Malton saw Susannah’s eyes flash up at the clock on the wall over the fireplace: 3.20. He could tell she was thinking the exact same thing he was.
‘I’m calling the police,’ said Dean, getting out his phone.
Malton snatched the phone out of Dean’s hand. ‘No one’s calling the police,’ he said. He turned and glared at the younger man. He was not making a great first impression.
‘I’ll cut her throat,’ hissed the man holding the knife.
‘Go on then,’ said Malton.
‘Kyle, please!’ cried Susannah.
‘Kyle?’ said Malton, giving the slightest hint of a smile. ‘Now we’re getting somewhere. You got a second name Kyle? One that I could check against receipts. You got receipts right?’

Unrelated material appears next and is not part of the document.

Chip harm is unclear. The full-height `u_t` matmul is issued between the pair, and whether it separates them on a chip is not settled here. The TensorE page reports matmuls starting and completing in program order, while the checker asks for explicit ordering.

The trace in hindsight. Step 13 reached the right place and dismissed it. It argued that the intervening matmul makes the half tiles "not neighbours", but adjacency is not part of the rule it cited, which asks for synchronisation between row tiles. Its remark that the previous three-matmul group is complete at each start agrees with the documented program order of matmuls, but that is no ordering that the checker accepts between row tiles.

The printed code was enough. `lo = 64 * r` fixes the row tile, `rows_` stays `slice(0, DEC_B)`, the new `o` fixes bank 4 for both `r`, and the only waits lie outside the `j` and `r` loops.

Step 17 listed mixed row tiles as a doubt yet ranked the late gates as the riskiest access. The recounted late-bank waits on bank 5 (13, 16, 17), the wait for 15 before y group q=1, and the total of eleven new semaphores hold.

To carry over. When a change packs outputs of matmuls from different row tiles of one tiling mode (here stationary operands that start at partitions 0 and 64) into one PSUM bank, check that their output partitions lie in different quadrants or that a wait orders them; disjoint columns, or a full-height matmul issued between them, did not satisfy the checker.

Malton could see the man slowly begin to realise that the situation was slipping away from him. But before either of them could make their next move they both heard the sound of someone coming in the front door. Malton saw Susannah’s eyes move from the clock on the wall to the living room door. A child’s voice came from the hallway, ‘What’s for tea, Mum?’
Susannah looked to Malton. Pleading. ‘Please don’t,’ she begged, as if it was Malton with a knife to her throat.
A young boy in a grubby school uniform walked into the room and froze. Malton guessed he must be the younger child. He was mixed race, same as Malton. Kyle was white. He wasn’t the boy’s father. Malton could use that.
The sight of his mother with a knife to her throat seemed not to faze the boy. He looked older than his twelve years. Getting to an age where he knew exactly what kind of man Kyle was but still too young to do anything about it. Malton turned to him.
‘What’s your name, son?’
The boy looked Malton up and down with an expression that Malton instantly recognised. A hardness. ‘Yaya,’ he said.
Malton turned to Dean. ‘Take Yaya into the kitchen and make his tea while I have a word with his mum and his . . . dad.’
‘He’s not my dad,’ said Yaya, glaring at the man.
Exactly the reaction Malton had hoped for. Yaya’s casual indifference to Kyle’s fate was far more effective than any threat Malton could make.
Dean took a last look at the scene before putting his arm around Yaya and hastily leading him out of the room. Malton closed the door behind them. Now that Dean had gone he could finally get on with the real work.
‘Don’t think cos the kid’s here I won’t do it,’ said Kyle. But now there was something different in his voice. A touch of fear creeping in.
Malton took in the front room. A large, new television. A couple of shabby sofas. A games console and a tablet. Garbage and old clothes thrown around. It was a mess. On the far wall a bookcase overflowed with everything except books. He decided on a course of action. Malton crossed to the bookcase and grabbed it with both hands.
‘What are you doing?’ asked Kyle.
With seemingly no effort at all, Malton pulled the bookcase down, showering its contents all over the floor with a loud crash. The bookcase landed on one of the sofas and lay blocking the door to the hallway. No way in. No way out.
Kyle took the knife away from Susannah’s throat and pointed it at Malton. Malton had been in more than enough fights to recognise a bully. The kind of man who was used to picking on someone smaller and weaker than himself. The kind of man who in those rare situations when he had no choice but to fight a bigger man would always put his trust in a weapon. Kyle was making Malton’s job easy.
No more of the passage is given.